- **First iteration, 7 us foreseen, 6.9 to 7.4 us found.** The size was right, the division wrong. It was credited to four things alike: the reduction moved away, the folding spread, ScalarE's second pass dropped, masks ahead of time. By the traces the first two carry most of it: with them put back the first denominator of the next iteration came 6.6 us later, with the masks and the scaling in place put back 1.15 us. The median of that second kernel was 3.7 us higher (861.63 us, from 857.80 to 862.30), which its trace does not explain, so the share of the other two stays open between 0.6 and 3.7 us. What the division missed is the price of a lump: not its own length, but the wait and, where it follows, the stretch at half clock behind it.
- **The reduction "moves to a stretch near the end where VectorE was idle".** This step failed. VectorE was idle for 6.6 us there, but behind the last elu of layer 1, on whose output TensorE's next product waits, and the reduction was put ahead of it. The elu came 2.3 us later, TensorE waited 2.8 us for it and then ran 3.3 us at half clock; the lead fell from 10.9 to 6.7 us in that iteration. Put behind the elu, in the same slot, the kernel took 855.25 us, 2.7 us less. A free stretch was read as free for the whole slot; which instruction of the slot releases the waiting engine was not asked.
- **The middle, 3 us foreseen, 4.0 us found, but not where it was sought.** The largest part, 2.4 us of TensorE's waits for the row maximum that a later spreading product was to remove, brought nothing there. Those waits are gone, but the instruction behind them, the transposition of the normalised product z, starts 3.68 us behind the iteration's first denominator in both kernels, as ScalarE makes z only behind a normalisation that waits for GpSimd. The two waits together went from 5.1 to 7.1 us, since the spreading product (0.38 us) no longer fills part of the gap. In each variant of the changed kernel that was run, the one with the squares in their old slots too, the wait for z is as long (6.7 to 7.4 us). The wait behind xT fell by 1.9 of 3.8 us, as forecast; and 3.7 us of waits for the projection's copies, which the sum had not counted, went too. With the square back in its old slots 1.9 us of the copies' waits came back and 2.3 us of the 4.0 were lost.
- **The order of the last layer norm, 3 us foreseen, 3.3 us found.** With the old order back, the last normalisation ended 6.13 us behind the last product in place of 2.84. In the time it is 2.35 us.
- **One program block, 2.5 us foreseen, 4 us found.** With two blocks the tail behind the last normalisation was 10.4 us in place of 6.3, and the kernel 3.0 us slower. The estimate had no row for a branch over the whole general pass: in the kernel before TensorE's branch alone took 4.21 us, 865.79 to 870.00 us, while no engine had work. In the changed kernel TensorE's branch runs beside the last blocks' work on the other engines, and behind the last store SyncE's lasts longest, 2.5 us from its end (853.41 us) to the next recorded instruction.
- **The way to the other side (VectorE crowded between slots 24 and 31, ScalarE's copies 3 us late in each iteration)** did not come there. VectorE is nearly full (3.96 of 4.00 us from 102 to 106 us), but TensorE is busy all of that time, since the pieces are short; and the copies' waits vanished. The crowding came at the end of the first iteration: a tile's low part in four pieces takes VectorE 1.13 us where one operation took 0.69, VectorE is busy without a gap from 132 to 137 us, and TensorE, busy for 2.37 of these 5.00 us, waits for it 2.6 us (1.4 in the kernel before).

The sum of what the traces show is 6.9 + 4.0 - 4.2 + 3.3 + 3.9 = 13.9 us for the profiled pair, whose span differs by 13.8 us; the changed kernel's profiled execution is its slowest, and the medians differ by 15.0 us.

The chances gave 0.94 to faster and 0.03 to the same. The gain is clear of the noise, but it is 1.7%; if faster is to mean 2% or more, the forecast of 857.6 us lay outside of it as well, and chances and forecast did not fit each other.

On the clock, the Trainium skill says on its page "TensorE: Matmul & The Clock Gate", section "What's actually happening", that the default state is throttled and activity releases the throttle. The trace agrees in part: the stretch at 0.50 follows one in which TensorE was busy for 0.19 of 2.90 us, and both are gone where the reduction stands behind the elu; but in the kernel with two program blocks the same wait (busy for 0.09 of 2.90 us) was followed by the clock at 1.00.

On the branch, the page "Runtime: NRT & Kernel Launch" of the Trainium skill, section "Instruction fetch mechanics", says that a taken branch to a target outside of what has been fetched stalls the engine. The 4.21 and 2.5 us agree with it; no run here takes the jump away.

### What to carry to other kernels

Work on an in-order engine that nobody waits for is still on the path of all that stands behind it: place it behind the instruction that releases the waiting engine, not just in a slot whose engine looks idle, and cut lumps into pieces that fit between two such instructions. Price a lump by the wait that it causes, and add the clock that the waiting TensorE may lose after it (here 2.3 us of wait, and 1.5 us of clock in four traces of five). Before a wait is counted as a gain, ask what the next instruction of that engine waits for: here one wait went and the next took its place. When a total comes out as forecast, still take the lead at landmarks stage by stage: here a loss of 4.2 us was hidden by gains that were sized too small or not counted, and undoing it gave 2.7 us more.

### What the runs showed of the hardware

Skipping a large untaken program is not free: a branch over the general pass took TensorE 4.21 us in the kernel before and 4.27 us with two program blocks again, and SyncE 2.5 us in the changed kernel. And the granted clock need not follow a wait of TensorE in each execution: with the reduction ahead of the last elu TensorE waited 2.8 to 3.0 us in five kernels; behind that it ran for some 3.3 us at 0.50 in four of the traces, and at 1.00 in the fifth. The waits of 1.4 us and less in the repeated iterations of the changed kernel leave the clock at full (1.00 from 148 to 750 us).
_ _ _ _ _ _ _
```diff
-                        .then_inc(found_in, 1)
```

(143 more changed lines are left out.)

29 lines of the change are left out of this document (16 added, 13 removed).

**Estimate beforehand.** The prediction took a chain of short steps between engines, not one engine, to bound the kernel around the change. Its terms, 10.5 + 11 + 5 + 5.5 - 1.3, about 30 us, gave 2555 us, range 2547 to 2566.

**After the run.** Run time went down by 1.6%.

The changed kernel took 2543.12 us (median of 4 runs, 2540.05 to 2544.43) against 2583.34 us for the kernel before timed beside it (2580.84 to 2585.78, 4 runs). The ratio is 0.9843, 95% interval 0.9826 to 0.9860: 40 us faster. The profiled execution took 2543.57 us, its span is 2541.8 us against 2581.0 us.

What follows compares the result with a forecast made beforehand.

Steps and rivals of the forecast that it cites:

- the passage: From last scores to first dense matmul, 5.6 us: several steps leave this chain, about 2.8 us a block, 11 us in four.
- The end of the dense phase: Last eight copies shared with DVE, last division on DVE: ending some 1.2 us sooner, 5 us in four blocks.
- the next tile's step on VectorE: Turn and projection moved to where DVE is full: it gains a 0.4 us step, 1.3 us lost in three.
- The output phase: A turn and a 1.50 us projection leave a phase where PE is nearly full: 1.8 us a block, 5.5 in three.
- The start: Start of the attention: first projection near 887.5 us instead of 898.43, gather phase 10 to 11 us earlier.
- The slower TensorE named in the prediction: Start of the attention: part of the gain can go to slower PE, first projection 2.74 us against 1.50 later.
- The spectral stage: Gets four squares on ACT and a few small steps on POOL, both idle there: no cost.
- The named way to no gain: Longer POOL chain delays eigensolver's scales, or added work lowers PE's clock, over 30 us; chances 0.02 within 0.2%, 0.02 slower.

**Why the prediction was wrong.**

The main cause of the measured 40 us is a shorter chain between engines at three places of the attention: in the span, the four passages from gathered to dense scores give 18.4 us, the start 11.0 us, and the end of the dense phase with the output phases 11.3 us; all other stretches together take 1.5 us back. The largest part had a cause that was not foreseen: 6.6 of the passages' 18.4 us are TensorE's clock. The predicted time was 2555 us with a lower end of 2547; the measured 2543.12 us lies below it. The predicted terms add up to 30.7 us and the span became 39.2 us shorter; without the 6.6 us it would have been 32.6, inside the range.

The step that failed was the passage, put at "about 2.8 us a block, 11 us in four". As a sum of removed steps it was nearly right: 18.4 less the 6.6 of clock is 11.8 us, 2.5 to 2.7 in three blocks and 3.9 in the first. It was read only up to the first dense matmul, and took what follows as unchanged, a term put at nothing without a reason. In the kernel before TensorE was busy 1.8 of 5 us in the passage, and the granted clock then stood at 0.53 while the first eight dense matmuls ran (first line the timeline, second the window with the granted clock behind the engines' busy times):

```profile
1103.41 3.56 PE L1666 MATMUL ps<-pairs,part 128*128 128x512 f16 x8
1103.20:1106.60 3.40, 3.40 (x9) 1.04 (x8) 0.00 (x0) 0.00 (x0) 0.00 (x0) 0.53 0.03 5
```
_ _ _ _ _ _ _
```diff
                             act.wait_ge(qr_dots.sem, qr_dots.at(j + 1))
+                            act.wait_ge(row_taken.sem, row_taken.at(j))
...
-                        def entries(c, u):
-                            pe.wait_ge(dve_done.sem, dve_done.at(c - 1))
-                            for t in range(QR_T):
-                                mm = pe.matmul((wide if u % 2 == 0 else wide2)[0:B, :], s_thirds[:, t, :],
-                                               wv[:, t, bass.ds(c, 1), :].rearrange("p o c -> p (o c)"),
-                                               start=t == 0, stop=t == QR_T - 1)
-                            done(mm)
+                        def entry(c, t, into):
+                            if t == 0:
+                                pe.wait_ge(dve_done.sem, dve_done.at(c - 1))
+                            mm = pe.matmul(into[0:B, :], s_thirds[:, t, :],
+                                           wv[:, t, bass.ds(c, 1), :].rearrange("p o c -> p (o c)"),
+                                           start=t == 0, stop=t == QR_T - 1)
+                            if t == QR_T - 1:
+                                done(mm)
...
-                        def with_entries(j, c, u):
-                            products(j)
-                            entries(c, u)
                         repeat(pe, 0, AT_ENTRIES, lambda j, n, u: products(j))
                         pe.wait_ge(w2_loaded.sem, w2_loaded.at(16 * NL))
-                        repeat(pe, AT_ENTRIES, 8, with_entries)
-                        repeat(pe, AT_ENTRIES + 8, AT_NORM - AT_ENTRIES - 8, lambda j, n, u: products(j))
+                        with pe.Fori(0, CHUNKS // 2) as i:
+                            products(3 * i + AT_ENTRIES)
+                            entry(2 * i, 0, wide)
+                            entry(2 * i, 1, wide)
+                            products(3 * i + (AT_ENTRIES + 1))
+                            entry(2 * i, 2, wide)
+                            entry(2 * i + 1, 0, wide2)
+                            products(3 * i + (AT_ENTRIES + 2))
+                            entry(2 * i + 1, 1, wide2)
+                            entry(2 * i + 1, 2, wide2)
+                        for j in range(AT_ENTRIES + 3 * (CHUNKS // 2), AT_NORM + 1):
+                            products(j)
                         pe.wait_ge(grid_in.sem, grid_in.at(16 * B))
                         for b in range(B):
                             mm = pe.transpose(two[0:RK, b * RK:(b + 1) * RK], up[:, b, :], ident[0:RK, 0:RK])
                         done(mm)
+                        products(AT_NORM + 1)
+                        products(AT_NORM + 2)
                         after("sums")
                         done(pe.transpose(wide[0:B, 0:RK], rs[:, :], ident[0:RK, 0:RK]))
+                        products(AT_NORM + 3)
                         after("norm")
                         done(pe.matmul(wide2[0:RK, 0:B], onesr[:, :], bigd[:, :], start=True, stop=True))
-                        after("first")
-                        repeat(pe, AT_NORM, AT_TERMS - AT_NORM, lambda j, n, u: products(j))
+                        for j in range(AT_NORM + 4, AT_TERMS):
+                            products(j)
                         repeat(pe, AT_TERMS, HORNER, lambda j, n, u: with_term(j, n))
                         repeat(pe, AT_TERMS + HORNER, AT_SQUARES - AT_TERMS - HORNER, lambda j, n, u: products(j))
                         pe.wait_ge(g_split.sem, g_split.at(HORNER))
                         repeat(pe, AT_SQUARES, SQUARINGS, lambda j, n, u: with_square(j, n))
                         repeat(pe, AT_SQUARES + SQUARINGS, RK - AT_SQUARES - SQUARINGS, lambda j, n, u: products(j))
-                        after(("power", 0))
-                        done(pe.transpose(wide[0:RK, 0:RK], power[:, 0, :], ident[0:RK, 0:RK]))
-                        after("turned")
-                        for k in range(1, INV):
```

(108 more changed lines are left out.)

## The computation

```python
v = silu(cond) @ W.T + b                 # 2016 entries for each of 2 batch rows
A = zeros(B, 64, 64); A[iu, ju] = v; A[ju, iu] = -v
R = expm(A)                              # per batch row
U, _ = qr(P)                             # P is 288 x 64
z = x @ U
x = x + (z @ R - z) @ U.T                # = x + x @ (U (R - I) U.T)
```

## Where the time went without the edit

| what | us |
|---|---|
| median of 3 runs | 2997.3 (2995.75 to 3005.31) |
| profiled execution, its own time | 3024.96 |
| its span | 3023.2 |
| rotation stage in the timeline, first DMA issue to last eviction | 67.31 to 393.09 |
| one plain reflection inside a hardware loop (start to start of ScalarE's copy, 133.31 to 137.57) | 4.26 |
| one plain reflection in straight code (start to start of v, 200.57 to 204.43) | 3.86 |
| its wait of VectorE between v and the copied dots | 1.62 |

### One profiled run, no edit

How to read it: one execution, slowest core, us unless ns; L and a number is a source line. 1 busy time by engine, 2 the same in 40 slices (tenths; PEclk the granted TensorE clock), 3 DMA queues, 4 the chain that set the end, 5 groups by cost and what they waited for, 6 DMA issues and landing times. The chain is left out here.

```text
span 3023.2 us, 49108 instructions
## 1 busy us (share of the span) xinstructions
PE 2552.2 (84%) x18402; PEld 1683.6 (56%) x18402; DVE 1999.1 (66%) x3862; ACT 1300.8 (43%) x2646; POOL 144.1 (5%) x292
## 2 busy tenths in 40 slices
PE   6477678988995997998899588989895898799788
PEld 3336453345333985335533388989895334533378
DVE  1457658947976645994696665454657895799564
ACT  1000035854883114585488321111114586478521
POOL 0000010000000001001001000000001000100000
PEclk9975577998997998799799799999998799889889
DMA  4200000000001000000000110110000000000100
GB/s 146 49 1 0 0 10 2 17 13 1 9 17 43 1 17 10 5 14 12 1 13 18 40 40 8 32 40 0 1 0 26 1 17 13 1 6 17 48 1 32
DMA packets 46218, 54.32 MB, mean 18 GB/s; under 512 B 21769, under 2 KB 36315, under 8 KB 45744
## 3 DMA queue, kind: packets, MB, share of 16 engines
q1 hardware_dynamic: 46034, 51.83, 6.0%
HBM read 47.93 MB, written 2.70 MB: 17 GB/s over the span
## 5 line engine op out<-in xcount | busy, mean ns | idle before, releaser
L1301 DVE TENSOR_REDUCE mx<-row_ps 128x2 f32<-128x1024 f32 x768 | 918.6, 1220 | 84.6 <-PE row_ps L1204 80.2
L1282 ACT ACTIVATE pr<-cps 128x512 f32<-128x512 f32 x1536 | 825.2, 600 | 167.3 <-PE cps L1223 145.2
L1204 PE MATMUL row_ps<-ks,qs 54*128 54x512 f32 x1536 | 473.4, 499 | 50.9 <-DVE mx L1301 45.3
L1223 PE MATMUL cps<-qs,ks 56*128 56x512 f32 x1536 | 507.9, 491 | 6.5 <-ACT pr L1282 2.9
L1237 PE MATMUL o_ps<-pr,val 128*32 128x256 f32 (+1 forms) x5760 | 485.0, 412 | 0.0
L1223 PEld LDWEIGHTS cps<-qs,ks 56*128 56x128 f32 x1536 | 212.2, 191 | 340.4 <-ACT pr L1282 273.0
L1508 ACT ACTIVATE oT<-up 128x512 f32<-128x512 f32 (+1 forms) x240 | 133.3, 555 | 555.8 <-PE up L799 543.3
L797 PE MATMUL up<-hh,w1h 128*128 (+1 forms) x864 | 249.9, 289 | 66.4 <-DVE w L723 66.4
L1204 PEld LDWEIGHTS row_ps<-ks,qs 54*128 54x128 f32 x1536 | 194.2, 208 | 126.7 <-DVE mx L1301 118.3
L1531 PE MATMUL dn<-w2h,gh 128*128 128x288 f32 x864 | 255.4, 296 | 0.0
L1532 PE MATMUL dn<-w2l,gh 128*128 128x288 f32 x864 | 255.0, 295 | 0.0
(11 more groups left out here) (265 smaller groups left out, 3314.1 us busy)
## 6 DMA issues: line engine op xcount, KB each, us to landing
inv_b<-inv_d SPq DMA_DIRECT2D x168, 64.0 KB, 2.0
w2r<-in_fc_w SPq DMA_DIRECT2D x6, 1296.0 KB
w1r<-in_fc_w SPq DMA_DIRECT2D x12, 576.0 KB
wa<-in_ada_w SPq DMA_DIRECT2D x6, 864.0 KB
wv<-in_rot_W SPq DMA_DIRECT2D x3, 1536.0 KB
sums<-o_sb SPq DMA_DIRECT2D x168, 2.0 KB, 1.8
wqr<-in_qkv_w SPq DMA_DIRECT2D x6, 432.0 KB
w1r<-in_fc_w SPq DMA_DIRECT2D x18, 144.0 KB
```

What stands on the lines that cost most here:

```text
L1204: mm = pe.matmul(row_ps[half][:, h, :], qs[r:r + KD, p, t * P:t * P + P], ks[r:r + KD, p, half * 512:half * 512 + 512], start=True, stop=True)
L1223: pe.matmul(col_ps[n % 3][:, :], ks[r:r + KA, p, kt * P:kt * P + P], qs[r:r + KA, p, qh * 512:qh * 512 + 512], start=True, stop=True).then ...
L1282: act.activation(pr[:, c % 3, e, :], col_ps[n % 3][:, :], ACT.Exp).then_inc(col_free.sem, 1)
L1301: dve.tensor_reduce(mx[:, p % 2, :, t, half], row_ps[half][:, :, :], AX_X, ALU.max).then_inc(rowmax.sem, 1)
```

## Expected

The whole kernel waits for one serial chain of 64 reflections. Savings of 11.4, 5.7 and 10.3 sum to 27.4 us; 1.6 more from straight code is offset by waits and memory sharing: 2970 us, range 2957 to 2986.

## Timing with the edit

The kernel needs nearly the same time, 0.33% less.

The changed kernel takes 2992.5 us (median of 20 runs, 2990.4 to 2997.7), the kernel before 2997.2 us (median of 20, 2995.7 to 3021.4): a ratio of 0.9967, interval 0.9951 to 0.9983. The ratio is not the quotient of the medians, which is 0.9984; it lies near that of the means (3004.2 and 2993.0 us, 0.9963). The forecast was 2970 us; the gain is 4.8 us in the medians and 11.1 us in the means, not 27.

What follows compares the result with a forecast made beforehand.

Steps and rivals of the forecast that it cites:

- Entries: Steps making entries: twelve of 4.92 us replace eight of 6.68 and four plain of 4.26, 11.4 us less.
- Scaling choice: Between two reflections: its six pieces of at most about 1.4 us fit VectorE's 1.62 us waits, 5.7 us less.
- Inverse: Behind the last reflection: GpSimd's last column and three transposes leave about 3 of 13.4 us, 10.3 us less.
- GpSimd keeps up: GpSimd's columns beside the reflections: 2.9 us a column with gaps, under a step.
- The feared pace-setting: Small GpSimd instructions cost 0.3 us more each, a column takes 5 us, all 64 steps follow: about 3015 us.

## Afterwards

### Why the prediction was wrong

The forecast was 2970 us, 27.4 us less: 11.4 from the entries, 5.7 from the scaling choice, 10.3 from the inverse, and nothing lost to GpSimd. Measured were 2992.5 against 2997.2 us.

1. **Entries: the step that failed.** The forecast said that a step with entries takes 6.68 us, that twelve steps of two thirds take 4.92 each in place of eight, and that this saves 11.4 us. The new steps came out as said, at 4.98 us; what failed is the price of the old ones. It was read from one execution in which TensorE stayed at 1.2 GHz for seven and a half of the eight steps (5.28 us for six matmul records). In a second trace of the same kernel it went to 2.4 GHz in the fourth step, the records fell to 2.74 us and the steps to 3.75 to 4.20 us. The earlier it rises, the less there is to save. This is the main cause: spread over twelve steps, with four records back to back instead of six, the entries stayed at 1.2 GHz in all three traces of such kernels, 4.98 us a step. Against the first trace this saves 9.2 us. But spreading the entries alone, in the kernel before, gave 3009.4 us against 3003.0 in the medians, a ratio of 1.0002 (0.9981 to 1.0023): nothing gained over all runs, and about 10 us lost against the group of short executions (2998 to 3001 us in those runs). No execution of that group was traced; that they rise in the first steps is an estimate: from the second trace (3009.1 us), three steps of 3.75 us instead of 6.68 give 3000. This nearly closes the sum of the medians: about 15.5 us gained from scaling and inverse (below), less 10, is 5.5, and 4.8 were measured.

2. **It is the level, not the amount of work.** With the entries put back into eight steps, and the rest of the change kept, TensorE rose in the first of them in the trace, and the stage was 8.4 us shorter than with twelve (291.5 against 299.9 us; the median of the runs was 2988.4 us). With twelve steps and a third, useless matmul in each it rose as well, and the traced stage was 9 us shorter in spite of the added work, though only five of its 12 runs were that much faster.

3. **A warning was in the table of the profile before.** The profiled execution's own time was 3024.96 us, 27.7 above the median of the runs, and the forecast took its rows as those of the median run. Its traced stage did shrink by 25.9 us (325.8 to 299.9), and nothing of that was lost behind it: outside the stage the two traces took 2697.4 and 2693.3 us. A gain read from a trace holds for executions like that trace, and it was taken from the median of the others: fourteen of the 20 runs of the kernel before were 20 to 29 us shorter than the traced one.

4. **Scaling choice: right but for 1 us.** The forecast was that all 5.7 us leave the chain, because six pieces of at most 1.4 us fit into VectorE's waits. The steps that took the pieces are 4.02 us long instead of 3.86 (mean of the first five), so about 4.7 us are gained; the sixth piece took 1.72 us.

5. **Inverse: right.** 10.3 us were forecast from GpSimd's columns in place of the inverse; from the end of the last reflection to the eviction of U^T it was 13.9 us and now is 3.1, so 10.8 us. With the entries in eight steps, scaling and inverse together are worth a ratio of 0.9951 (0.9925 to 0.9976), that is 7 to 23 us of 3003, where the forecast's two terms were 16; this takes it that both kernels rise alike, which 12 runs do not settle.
_ _ _ _ _ _ _
WORK TO COMPLETE
Now copy each line of the entries that mentions "named".

EXERCISE OUTPUT
- The slower TensorE named in the prediction: Start of the attention: part of the gain can go to slower PE, first projection 2.74 us against 1.50 later.
- The named way to no gain: Longer POOL chain delays eigensolver's scales, or added work lowers PE's clock, over 30 us; chances 0.02 within 0.2%, 0.02 slower.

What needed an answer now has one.